YOUR INSTRUCTIONS
From the entries below, return exactly the lines beginning at the one that contains "wroute[rows, 1, :], start=False, stop=True)" and ending at the one that contains "for pair in", both of them included, and only those lines.

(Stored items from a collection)
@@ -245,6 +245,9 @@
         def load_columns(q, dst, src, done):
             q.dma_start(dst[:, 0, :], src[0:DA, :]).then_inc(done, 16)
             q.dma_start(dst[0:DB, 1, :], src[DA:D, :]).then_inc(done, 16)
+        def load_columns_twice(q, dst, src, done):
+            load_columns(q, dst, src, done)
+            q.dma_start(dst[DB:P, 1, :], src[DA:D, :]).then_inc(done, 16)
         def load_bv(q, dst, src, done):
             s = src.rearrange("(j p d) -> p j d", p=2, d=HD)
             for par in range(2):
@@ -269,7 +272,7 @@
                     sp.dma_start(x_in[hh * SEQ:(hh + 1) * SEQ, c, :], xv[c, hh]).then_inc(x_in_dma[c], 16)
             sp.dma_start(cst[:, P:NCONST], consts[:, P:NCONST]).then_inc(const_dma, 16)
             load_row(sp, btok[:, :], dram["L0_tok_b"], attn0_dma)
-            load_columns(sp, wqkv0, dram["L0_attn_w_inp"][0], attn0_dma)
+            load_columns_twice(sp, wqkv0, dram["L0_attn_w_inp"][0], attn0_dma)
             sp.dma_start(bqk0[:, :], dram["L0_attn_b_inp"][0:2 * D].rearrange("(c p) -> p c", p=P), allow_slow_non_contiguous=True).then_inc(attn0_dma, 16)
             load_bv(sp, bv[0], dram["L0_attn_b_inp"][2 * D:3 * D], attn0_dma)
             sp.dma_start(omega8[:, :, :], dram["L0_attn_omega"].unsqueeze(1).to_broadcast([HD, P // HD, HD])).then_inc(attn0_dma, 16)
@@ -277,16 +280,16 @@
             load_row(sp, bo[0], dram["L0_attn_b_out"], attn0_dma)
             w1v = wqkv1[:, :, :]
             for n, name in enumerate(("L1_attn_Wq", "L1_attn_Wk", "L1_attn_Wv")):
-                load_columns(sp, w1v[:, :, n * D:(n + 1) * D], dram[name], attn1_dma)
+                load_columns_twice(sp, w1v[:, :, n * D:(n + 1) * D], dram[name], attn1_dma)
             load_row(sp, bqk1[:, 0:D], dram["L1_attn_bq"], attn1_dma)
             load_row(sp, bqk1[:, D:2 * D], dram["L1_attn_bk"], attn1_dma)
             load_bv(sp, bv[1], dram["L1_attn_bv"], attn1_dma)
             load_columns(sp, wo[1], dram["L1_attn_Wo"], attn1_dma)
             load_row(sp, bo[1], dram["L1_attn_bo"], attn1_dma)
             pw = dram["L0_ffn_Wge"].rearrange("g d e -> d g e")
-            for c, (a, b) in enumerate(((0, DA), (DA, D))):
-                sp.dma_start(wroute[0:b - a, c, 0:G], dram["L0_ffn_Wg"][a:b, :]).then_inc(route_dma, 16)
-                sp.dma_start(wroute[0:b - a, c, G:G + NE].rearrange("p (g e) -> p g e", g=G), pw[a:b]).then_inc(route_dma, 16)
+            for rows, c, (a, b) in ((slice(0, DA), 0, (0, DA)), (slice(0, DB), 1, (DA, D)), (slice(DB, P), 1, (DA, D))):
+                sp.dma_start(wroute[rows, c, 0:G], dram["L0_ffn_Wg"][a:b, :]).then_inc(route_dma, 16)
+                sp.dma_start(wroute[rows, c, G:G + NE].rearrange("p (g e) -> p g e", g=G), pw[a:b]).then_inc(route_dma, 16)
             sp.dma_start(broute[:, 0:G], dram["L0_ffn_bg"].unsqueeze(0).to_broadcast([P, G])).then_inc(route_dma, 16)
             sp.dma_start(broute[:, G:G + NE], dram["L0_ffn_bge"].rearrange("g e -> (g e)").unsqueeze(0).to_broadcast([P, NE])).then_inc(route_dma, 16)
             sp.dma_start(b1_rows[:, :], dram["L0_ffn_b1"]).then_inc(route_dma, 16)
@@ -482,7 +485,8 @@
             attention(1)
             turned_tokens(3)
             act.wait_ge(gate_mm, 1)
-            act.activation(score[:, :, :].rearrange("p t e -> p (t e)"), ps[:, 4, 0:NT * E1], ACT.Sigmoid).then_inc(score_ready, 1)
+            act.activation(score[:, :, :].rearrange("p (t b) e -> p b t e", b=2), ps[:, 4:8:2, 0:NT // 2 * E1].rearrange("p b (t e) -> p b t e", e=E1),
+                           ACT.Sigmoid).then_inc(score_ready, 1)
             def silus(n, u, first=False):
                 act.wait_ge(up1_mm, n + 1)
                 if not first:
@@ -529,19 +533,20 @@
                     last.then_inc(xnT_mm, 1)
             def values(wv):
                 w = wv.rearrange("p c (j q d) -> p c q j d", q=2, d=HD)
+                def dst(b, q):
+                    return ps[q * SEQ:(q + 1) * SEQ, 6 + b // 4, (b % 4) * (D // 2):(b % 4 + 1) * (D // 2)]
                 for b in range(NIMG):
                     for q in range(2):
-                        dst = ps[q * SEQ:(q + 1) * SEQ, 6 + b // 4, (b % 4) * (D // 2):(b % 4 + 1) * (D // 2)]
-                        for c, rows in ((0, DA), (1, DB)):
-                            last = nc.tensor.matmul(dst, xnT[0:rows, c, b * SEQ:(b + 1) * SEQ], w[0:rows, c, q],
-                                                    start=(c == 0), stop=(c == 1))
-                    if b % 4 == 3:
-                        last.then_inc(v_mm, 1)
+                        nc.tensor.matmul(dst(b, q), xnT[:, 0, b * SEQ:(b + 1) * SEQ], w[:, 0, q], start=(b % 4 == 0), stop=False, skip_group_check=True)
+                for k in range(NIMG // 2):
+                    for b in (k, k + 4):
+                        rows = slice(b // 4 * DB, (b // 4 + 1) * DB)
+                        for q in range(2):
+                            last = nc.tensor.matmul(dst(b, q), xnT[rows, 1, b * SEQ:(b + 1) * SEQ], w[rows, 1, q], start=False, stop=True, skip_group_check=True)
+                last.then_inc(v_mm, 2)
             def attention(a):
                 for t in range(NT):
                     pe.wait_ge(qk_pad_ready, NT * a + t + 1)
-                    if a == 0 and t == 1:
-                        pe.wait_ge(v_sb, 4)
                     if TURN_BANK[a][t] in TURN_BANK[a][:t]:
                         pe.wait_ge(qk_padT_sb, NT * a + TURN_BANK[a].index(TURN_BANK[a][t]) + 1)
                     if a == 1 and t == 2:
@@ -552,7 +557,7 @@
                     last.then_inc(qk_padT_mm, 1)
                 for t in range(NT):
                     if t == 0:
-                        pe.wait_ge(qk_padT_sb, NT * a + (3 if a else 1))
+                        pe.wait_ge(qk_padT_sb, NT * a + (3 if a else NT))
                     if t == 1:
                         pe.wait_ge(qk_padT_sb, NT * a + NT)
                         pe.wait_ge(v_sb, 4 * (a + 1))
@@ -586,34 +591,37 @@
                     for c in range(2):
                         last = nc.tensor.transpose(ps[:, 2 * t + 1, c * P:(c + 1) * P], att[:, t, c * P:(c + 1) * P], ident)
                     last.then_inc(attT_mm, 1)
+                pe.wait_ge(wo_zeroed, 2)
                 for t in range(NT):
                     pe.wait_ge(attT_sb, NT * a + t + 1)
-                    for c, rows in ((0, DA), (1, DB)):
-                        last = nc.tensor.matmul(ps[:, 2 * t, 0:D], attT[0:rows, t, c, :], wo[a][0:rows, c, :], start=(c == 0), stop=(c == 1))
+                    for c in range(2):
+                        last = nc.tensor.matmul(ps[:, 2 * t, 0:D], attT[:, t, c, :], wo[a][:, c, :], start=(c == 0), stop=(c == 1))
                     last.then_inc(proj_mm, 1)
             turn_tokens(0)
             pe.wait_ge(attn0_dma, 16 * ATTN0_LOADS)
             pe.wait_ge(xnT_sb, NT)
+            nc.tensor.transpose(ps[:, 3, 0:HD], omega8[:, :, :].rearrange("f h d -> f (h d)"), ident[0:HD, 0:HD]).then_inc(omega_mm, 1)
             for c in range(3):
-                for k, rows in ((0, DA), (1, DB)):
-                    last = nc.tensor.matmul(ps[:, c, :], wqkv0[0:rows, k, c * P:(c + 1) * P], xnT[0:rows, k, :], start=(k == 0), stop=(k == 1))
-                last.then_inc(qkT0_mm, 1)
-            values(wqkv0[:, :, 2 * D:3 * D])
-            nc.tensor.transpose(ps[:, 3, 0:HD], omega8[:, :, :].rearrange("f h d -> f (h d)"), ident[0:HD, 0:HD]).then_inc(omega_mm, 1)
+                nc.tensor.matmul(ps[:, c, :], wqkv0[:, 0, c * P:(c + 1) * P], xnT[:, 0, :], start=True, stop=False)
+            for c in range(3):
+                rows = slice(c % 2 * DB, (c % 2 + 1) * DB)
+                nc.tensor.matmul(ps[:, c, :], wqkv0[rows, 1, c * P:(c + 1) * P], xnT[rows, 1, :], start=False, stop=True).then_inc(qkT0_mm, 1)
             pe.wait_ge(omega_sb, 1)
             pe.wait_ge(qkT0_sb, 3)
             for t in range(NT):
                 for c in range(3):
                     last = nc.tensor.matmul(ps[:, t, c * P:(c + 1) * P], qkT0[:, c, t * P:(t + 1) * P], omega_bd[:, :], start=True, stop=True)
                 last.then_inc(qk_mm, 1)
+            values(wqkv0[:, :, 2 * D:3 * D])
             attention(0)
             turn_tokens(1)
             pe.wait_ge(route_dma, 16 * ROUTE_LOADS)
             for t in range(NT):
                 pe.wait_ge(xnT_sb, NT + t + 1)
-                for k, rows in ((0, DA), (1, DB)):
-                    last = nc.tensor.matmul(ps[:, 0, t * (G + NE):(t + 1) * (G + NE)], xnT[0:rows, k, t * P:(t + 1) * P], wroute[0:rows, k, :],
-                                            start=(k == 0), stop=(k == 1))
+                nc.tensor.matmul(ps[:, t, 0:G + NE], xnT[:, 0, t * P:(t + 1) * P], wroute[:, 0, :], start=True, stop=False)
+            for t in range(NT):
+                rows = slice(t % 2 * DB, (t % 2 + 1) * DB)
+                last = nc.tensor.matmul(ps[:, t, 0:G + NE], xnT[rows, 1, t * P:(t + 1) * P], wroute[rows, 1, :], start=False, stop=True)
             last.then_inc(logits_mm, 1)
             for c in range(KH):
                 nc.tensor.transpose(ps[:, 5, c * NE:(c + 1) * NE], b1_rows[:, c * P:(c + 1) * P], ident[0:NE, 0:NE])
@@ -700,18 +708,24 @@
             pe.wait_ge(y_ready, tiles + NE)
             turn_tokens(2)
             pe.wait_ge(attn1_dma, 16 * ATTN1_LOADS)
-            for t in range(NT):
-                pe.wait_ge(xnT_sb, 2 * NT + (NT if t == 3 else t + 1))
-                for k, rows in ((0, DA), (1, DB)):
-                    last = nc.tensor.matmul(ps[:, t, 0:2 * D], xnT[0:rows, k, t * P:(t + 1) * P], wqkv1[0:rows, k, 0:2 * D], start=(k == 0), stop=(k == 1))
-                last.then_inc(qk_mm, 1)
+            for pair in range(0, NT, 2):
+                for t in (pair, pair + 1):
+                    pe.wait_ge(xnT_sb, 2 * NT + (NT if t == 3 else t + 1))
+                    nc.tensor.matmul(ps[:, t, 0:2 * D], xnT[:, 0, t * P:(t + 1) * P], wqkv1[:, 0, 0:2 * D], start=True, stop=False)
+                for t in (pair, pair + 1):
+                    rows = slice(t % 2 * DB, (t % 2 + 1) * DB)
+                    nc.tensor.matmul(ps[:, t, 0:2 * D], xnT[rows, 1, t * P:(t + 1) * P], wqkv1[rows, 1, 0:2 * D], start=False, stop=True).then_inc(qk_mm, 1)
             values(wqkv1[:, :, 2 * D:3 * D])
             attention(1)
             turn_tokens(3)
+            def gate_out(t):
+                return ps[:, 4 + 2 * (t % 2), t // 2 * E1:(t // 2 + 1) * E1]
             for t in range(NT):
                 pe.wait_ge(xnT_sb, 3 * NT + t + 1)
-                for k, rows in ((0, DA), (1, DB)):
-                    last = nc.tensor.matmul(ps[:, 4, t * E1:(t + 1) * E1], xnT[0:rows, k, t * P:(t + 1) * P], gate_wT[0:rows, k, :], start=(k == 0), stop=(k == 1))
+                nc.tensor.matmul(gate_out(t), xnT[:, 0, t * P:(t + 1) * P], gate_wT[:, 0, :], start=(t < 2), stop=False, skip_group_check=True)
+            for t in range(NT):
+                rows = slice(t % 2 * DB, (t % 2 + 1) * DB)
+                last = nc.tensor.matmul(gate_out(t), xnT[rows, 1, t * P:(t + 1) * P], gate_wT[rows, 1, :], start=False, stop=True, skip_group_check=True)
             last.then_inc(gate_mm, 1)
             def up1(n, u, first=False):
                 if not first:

RESULT FOR THIS EXERCISE
+                last = nc.tensor.matmul(ps[:, t, 0:G + NE], xnT[rows, 1, t * P:(t + 1) * P], wroute[rows, 1, :], start=False, stop=True)
             last.then_inc(logits_mm, 1)
             for c in range(KH):
                 nc.tensor.transpose(ps[:, 5, c * NE:(c + 1) * NE], b1_rows[:, c * P:(c + 1) * P], ident[0:NE, 0:NE])
@@ -700,18 +708,24 @@
             pe.wait_ge(y_ready, tiles + NE)
             turn_tokens(2)
             pe.wait_ge(attn1_dma, 16 * ATTN1_LOADS)
-            for t in range(NT):
-                pe.wait_ge(xnT_sb, 2 * NT + (NT if t == 3 else t + 1))
-                for k, rows in ((0, DA), (1, DB)):
-                    last = nc.tensor.matmul(ps[:, t, 0:2 * D], xnT[0:rows, k, t * P:(t + 1) * P], wqkv1[0:rows, k, 0:2 * D], start=(k == 0), stop=(k == 1))
-                last.then_inc(qk_mm, 1)
+            for pair in range(0, NT, 2):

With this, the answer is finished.